Monday, February 25th, 2008

It’s 2:58 right now. I’m only up because i’m sick of lying in my bed not able to fall asleep. It’s been happening alot lately and it’s a total waste of time trying to go to bed when you just can’t. I don’t want to take sleeping pills or any of that shit because I know i’ll get addicted to them. Being awake or asleep isn’t supposed to be determined by a drug unless it’s some kinda blow, meth, caffeine, ma huang, nicotine, lipton, guarana, alcohol, physical exhaustion, vicotin, valium, benzodiazepine, opium, heroin or benadryl. I want to blame the tv on getting my mind active, but i’m sure it’s really all my fault. What ends up happening is I get in bed and I start thinking of the most ridiculous unimportant shit. This might be silly but then again i’m silly and you’re a fuck up so here goes. These are the things I think about when i’m lying in bed trying to go to sleep. They change on any given night.
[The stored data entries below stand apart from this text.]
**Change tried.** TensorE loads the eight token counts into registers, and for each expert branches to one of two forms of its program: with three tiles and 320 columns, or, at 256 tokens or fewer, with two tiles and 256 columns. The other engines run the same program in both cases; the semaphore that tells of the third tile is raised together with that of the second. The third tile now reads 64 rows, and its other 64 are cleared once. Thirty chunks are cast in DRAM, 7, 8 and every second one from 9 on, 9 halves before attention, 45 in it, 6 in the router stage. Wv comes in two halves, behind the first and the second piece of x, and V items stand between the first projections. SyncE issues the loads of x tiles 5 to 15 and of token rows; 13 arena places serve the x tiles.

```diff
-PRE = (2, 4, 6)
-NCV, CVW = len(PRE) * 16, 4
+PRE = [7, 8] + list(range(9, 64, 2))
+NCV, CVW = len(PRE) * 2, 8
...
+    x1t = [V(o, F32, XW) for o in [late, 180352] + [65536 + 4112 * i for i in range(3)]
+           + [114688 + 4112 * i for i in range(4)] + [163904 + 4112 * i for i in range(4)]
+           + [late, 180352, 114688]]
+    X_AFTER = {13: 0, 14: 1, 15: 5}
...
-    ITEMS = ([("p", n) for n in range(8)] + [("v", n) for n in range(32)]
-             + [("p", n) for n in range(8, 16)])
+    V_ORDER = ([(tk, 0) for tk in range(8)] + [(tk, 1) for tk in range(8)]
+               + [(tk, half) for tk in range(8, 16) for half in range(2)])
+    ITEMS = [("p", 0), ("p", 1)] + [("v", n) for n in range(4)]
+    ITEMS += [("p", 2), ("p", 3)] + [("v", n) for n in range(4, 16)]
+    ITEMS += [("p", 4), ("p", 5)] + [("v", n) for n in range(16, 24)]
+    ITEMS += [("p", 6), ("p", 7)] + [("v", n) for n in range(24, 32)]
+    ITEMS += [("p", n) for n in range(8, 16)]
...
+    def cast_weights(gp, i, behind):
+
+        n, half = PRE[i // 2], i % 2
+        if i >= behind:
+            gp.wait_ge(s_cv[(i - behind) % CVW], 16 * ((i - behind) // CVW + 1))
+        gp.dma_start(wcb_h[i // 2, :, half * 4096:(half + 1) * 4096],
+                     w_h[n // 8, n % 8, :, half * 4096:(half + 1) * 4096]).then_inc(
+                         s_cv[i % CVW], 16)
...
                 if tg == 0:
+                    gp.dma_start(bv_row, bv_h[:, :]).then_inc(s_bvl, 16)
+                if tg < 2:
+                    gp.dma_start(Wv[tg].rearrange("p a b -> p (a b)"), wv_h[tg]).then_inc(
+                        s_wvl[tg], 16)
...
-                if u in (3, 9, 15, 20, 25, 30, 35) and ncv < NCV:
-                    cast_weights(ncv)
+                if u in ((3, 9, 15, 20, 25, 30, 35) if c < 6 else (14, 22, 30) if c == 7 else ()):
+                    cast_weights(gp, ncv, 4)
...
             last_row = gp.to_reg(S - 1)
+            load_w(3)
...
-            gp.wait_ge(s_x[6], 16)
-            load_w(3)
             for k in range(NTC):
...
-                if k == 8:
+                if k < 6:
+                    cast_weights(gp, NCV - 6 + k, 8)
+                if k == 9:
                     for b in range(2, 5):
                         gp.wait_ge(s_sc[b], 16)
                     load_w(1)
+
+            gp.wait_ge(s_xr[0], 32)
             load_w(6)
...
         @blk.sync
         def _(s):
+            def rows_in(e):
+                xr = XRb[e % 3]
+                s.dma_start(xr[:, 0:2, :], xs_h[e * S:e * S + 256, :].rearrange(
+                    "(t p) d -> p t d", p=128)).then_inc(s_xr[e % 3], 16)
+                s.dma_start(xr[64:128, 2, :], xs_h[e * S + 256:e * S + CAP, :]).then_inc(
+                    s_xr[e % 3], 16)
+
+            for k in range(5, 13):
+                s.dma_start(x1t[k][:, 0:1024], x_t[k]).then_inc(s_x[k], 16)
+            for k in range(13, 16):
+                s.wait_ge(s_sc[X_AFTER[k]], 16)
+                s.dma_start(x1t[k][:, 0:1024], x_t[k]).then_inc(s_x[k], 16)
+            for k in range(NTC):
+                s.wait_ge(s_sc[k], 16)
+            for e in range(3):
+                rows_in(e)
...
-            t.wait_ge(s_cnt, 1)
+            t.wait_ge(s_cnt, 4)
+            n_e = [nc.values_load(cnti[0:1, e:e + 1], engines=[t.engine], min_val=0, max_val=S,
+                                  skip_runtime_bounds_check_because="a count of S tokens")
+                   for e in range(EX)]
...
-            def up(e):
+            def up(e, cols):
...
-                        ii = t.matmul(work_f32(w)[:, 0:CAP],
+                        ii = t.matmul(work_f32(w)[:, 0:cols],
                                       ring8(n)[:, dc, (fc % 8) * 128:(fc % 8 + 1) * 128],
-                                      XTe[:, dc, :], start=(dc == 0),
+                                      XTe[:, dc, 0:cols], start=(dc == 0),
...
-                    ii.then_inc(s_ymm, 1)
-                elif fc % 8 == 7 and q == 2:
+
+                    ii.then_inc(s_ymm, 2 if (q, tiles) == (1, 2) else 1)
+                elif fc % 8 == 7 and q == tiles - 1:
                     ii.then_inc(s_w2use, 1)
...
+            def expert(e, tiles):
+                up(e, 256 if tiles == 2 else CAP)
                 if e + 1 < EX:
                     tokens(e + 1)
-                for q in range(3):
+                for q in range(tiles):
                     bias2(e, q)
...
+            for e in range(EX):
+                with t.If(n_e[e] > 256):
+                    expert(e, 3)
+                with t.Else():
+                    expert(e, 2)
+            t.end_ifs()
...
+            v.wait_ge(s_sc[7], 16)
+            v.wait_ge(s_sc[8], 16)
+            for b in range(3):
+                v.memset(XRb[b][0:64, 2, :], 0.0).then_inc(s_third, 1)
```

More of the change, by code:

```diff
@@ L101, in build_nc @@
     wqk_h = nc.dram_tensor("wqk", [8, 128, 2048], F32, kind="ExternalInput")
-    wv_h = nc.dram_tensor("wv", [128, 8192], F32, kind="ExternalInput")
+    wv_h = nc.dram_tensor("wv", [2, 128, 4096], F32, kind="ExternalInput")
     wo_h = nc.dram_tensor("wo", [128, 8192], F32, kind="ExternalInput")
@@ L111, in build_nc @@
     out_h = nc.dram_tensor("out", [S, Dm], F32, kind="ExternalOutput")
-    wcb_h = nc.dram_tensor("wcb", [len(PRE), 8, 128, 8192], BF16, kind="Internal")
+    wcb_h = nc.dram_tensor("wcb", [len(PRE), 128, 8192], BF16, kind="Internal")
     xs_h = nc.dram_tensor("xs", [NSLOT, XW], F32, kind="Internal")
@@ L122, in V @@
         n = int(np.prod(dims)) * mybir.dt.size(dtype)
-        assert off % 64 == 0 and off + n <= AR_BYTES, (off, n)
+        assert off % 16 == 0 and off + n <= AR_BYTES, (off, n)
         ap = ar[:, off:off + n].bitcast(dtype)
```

What was that fish I caught that one time?
Man I need a fishing pole.
What kind of fishing pole had that chartreuse thread on the handle?
Man I love chartreuse.
I bet you could make a ruse in the form of a chart.
I’m gonna go to that fishing website tomorrow.
Do they deliver mail on jewish holidays?
Do jewish people fish?
What the hell does a gefilite fish look like?
Probably nothing like a San Jose Shark.
What hockey game is on tomorrow?
What am I gonna do Saturday?
What the hell day is it?
I should go to bed.
Why is my bed so nice?
Tempur-Pedic, that’s right.
What did I do to deserve this bed?
Deserve is such a virtuous word.
I probably paid some money for this mattress.
I should go to bed.
Wait how much was this mattress?
What the hell was that fish I caught that one time?

x 1000

I wish I had an off switch that wasn’t asphyxiation.

Will Ferrell Radio City.

Monday, February 25th, 2008

Normally don’t talk about shit that I don’t make up but I just saw a great show. Who ever knew I could be entertained at Radio City by something besides leg kicking women named after a musical style that came to fruition many many years after they were named. That’s right, i’m talking about the Emoquettes.

If you don’t know Zach Galifianakis, Nick Swardson or Demetri Martin, i’m surprised you’re here. Click their links and check them out. They’re all like the Tom Brady’s of comedy. Actually I take that back. They’re not losers.